*
"It's so different," Jin said in awe as he took in the station. "It looks nothing like it did during the war."
Gone were the utilitarian gray walls and narrow spaces she remembered from her previous visit. They'd been perfectly functional—sterile, not a small scrap of color to soften the place. Now, the station looked elegant and timeless, bright spots of color saving it from being too monotonous.
Peacetime had been good to O’Riley, taking it from an obscure military outpost to a thriving hub of trade and government. The central area where warships had once docked for servicing was now an open-air market. The atrium slightly resembled a beehive, with dozens of levels of terraces clinging to the edges and a wide-open space in the middle of the station where several varieties of small ships floated from level to level like bees sampling the different delights.
The ships were personal cruisers, not meant for actual space travel. Some resembled old Earth sailboats, complete with a mast and sail to catch the wind currents stirring the interior of the atrium. Air gondolas also navigated the space, carrying couples intent on a romantic tour of the beehive. Still other ships were built for speed and zipped through the air with reckless abandon.
Kira even saw a few hoverboards staying close to the terraces as hoverbikes made the journey from below to those terraces high above.
A long tram crossed from one side of the atrium to the other. It rushed over an open drop, the floor of the station far below it.
Above it all was a large dome where dozens of bright UV lights meant to imitate a miniature sun twinkled. Those lights were the reasons for the small trees and planters filled with thriving flowers and bushes that lined the walking paths which bustled with business. High-end merchants had laid claim to the physical shops set along the walls, while smaller vendors plonked their mobile carts wherever they pleased—including the middle of the walkway
In a way, it was genius, forcing tourists to stop and look as they threaded through the maze the carts turned the walkway into.
O'Riley was a shining gem of human ingenuity. Class and privilege shone from the carefully crafted engineering marvel. The station was an emphatic statement, saying this wasn't the backwater of the galaxy anymore. The war might have humbled humanity, but it hadn't broken them. They rose from the ashes to rebuild better and stronger than ever.
Kira and Jin shuffled along the terrace as Kira tried to tamp down the irritation of being surrounded by so many bodies. She’d forgotten how crazy this place was, the press of humanity almost claustrophobic.
For someone used to the quiet of a small ship, this place was a madhouse. A dizzying confusion to senses adapted to solitude and plain walls.
Chaos hammered at her. Voices, sights, sounds–everything drawing her nerves tighter and tighter.
She took a deep breath and then another before she pushed everything away, concentrating on centering herself in the here and now.
Kira spotted a kiosk and strode over to it as Jin flitted from one thing to another. He didn't have the same issues with crowded places as she did.
"Look, they're selling candy globes," he crooned. "Can we get one?"

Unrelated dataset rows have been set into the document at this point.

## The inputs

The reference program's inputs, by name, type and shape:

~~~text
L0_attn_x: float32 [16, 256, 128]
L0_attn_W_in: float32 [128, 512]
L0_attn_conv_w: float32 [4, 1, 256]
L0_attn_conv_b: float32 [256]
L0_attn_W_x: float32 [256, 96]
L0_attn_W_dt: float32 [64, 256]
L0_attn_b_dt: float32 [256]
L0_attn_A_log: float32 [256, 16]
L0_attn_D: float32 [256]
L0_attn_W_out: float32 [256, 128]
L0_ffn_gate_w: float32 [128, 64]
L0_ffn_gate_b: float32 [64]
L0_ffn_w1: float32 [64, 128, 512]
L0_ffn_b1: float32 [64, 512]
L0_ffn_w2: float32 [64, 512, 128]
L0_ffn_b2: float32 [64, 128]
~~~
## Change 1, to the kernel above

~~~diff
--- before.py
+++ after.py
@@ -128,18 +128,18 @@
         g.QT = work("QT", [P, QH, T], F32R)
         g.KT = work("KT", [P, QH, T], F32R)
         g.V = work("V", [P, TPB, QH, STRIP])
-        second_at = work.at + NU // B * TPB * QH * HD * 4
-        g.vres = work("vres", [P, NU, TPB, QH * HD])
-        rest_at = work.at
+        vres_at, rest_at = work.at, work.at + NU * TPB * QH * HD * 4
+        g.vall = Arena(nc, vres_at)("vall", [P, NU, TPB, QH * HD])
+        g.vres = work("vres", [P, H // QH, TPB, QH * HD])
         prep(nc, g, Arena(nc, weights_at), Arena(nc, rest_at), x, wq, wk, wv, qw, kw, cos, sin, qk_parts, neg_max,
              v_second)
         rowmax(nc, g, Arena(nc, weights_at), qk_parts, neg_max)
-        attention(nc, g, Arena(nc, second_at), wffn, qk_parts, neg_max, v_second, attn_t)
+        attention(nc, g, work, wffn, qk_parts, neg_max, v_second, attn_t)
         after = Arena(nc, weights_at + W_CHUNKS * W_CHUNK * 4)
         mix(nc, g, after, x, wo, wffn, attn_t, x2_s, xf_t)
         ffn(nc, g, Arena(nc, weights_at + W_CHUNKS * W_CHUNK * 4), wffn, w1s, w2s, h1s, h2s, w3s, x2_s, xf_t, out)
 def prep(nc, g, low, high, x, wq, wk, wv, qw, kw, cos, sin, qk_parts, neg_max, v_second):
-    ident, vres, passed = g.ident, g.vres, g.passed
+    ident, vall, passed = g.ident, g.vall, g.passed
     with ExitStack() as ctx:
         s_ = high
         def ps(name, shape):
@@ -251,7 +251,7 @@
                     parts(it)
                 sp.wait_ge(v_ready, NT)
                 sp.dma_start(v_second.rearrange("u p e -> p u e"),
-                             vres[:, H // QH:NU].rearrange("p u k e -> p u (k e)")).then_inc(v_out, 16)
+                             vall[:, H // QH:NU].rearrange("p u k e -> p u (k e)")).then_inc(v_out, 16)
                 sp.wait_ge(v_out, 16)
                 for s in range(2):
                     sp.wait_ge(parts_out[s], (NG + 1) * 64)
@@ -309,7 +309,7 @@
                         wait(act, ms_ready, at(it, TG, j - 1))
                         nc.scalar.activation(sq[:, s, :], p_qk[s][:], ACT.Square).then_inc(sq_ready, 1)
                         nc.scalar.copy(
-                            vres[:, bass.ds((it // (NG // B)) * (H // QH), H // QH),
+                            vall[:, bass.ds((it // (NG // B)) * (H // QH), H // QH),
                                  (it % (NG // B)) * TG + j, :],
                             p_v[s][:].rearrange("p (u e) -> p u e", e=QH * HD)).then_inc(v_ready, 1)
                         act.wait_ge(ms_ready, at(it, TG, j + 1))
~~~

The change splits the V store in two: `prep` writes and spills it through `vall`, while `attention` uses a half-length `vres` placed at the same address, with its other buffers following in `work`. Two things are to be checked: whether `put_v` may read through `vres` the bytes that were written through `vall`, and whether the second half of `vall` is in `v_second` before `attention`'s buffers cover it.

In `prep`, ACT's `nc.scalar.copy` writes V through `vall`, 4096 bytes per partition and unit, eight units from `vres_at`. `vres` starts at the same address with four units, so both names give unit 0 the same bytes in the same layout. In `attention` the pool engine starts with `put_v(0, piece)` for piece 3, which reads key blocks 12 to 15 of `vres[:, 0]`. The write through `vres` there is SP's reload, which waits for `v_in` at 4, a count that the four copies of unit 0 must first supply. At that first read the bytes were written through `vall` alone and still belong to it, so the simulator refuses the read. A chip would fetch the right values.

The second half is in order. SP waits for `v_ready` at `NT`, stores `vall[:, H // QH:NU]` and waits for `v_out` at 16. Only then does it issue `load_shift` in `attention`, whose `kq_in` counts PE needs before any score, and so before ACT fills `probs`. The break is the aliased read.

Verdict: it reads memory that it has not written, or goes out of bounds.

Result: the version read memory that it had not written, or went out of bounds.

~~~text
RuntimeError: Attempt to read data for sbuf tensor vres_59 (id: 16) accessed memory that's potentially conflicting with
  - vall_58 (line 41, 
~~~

"You don't have taste buds," she told him.
"But you do," he said hopefully.
She paused and gave him a frown. "I'm not eating that crap just so you can ride my senses. You can do that when we get to theWanderer."
Jin was an oddity among oddities. Unique in a universe full of unique things. He was machine but not. Artificial but real.
One of the many things he had discovered over the years was an ability to tap into Kira's senses—taste, smell, touch, sight, and hearing. It allowed him to experience the world on a more human level, turning it from logical data to something tangible he could feel and almost touch.
“Please.”
"That stuff tastes like crap."
"Come on, just one thing," he pleaded.
"What happened to in and out?"
They both stopped when they reached the kiosk, each going silent as they took in the image displayed on the front—a soldier in a Hadron class combat suit riding a waveboard into the upper atmosphere. Emblazoned on the person’s uniform was the image of a bird on fire. Behind the soldier, just breaking through the clouds, were ten more in a perfect V formation. The air was filled with fire as wreckage rained down around them, ships above dying as Tsavitee ground artillery picked them off one by one.
Under the image was emblazoned, "What difference will you make?"
Kira swallowed painfully, unable to move, the sight locking her in place.
The Wave Runners were a specialized and elite military unit, bridging the gap between combat suit and aircraft. The hoverboard under their feet made them faster and more maneuverable than any ship ever could be.
They were a product of the war. Their tactics had evolved to meet the Tsavitee's superior forces head-on—the suits and board compensating for human weakness. Humans might never be as strong or fast, physically, as the Tsavitee, but they were smart and adapted even under the worst of circumstances. The Wave Runners were perhaps the best example of that.